コラム

故人の預貯金

 故人が遺言を残さないまま死亡した場合、または、遺言があっても預貯金を誰が相続するかを明確に指定していなかった場合に、故人の預貯金を相続人が引き出すことができるかという問題があります。問題になる代表的な場面は、「故人の入院費用の支払いやお葬式を出さなければならないけれども、まとまったお金が手元にない。故人の預貯金からおろせないか?」「固定資産税を払わなければならないが、故人の預貯金から払えるか?」「今まで故人の財産から必要な生活費をいつも受け取っていた。遺産分割協議がまとまるまで故人の預貯金をあてにできるのか?」といった場面です。

 昨年12月、この問題について重要な判例の変更がありました。従来は「故人の預貯金は、故人の死亡と同時に各相続人の相続分に応じて相続人に分割帰属する」と判示されていましたが、昨年末の判例は従来の考え方を改めて「故人の預貯金は、故人の死亡と同時に各相続分に分割帰属されない」と判示したのです。このような判例変更を行った理由として、相続財産が幅広く存在していた方が遺産分割をより公平に行うことができることなどが挙げられています。

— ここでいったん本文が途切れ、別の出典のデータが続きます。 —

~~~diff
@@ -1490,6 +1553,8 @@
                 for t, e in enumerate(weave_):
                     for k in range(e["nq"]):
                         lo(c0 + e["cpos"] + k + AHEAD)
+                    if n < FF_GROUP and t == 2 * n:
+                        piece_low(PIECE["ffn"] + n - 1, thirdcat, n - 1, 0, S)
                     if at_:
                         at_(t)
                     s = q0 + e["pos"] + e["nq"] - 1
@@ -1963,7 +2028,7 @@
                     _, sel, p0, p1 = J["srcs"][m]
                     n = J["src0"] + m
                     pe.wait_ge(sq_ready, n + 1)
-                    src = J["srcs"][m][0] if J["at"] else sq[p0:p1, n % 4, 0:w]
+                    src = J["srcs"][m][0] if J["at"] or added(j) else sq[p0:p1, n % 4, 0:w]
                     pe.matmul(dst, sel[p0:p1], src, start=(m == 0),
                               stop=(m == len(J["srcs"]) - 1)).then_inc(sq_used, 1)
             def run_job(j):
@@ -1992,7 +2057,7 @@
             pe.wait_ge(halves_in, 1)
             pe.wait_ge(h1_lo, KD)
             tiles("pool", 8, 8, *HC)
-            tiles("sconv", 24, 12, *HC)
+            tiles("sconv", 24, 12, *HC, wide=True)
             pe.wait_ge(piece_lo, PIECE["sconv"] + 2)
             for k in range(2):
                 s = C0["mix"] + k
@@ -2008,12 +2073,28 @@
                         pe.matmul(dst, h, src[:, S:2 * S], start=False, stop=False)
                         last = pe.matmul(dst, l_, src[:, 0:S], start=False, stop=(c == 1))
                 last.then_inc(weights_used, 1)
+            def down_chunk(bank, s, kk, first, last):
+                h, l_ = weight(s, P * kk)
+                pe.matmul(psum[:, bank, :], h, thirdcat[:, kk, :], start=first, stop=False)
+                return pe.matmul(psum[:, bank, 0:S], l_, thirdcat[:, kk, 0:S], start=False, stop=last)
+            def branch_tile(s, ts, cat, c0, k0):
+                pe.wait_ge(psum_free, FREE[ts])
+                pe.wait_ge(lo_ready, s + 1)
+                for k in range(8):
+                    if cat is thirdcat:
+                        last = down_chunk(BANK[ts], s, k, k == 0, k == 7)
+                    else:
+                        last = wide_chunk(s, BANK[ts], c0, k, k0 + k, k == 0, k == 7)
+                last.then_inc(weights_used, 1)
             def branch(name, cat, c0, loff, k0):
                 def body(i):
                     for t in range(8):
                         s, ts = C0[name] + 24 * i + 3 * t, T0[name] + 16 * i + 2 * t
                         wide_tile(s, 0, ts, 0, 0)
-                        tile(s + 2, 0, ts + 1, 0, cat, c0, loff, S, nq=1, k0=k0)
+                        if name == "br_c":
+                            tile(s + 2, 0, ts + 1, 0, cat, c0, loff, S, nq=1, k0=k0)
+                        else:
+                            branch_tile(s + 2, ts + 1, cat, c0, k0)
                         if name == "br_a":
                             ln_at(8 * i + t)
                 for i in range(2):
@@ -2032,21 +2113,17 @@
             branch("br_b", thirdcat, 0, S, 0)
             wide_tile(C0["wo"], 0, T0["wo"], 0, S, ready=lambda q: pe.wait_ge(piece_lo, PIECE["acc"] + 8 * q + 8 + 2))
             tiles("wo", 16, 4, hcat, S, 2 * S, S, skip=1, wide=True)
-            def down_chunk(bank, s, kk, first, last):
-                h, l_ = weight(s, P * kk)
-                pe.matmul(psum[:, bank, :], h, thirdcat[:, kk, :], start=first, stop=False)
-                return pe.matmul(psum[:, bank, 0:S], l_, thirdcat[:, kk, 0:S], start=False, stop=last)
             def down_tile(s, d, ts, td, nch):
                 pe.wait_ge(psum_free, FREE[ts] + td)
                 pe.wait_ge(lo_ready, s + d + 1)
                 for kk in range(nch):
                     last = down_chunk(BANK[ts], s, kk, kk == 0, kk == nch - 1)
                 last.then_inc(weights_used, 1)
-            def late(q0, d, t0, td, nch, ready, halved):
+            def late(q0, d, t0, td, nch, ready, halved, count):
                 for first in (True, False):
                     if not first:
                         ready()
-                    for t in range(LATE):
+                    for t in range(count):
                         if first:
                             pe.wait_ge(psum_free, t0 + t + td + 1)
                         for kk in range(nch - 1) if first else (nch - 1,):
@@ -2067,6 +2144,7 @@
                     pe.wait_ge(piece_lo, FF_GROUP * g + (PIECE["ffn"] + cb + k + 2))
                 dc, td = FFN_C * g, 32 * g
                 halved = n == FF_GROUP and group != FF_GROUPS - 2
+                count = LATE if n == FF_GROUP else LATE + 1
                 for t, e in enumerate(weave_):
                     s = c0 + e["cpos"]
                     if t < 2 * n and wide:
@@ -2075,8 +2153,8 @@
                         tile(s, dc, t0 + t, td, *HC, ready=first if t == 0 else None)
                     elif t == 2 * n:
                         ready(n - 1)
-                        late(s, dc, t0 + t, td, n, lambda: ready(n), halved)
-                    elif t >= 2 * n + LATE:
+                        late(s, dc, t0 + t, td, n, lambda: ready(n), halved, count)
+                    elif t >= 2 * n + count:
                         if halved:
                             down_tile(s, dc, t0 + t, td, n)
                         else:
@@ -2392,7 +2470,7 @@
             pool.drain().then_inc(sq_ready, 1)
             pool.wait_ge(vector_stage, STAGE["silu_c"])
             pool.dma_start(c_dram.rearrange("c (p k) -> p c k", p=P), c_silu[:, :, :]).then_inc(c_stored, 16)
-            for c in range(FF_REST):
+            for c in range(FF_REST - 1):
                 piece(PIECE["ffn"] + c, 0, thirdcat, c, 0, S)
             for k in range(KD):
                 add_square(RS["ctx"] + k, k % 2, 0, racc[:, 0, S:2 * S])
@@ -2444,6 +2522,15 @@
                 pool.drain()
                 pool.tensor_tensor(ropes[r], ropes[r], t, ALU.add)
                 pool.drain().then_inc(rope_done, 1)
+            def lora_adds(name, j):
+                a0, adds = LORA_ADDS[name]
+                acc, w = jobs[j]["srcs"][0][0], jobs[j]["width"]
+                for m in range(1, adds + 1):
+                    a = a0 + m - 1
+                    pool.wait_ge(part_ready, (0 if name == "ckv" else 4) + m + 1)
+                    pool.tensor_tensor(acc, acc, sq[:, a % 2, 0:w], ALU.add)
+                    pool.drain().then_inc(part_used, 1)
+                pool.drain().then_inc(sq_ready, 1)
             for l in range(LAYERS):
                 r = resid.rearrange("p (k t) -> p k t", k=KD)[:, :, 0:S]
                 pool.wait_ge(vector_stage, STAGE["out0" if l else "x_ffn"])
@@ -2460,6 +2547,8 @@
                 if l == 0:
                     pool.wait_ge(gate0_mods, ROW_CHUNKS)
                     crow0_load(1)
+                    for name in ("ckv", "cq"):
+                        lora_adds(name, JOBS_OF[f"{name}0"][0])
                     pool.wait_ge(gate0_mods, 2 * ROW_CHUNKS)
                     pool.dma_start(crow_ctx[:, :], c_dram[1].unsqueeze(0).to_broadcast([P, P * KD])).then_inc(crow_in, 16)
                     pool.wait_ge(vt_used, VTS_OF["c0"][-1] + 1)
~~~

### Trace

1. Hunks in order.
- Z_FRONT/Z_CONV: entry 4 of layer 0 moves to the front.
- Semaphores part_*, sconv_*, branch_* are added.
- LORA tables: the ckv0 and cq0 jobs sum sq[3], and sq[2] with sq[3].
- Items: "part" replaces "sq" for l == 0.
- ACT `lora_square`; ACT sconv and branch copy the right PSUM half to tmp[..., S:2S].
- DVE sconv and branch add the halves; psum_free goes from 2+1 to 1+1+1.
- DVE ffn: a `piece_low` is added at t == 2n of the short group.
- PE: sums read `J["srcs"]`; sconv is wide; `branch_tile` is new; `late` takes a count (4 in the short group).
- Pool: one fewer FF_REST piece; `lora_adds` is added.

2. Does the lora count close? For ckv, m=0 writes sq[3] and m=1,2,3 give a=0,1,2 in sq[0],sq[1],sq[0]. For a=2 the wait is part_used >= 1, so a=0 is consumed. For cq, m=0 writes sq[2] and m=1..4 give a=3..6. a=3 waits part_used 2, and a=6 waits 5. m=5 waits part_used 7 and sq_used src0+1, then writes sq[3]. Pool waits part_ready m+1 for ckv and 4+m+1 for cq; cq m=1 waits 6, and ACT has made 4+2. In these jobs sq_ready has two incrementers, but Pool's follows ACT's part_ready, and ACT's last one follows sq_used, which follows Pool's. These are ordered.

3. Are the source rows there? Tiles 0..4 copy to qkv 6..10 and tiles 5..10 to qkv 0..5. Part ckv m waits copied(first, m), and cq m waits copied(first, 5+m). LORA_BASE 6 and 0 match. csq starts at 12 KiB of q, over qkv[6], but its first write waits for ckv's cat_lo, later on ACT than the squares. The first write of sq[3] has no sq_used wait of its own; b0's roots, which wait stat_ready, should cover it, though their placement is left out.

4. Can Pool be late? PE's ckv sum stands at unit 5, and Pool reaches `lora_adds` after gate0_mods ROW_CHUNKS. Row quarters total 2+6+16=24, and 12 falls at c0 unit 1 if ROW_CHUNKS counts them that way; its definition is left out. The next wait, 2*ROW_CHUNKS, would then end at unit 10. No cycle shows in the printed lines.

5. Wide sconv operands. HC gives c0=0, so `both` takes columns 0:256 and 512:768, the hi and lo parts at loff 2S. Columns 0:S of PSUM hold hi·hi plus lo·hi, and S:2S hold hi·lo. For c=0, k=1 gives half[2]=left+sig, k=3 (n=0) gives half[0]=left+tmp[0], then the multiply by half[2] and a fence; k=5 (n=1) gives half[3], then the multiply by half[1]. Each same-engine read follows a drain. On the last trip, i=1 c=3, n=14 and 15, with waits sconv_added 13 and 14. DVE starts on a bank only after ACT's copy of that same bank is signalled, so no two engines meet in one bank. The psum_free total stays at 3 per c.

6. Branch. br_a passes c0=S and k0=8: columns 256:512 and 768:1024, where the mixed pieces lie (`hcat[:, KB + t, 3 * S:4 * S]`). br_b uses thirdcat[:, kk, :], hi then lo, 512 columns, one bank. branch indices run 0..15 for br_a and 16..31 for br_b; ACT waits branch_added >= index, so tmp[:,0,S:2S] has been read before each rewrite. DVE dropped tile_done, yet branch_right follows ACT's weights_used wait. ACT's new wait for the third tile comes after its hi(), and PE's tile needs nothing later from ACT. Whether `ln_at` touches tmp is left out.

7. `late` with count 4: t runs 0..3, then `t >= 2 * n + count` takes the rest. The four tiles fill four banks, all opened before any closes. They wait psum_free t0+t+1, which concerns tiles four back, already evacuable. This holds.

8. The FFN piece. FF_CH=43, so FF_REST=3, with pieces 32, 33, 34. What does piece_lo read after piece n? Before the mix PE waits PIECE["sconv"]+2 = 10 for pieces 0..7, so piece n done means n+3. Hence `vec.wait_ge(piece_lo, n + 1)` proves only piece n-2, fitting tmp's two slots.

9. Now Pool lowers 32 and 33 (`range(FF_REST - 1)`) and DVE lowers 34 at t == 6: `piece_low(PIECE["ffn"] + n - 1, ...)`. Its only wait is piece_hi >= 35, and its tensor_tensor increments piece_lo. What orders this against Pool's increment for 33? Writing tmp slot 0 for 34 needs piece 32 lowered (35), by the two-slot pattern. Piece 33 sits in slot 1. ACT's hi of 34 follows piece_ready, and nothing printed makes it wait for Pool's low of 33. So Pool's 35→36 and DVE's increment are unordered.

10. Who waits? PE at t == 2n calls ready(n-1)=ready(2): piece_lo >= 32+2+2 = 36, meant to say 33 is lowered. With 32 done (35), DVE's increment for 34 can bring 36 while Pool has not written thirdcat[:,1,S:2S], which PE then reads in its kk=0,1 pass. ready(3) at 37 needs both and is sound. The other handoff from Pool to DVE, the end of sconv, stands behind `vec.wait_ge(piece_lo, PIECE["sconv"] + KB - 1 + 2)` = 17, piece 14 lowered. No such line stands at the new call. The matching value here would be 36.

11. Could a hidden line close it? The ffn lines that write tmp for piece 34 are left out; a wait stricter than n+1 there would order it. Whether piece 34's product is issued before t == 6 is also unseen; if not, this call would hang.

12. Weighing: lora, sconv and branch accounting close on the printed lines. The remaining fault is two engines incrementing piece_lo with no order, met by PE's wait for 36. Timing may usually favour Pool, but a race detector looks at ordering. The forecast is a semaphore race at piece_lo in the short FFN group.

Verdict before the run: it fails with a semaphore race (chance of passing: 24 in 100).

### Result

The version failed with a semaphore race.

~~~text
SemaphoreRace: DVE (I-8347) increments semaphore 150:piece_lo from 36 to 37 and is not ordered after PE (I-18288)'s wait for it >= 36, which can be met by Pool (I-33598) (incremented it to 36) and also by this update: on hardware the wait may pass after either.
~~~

 さて、ここで冒頭に例示した場面に戻ります。従来は各相続人からの法定相続分の範囲での預貯金の引き出し要求に応じていた金融機関は、この判例変更によって、原則的に各相続人からの引き出し要求に応じる必要がないということになったのです。なぜなら、仮に引き出し要求に応じたあと、相続人間で引き出しについてトラブルが生じた場合、金融機関は二重払いのリスクを負うことになるからです。

 もっとも、このような不都合は我々一般市民にとって重大な事態でありますので、金融機関もある程度柔軟に引き出し要望に対応をしていくものと考えられます。しかし、個別の事情によっては、例えば葬儀費用が多額である場合や、生活費を受け取っていた相続人が故人の配偶者ではない場合など、相続人に納得していない人がいることもありうるケースの場合は、金融機関が引き出しに応じないことも十分にあり得ます。

 この問題の根本的な解決については新たな法律の制定が待たれるところですが、金融機関との交渉に苦慮する場合は、ぜひ、弁護士にご相談ください。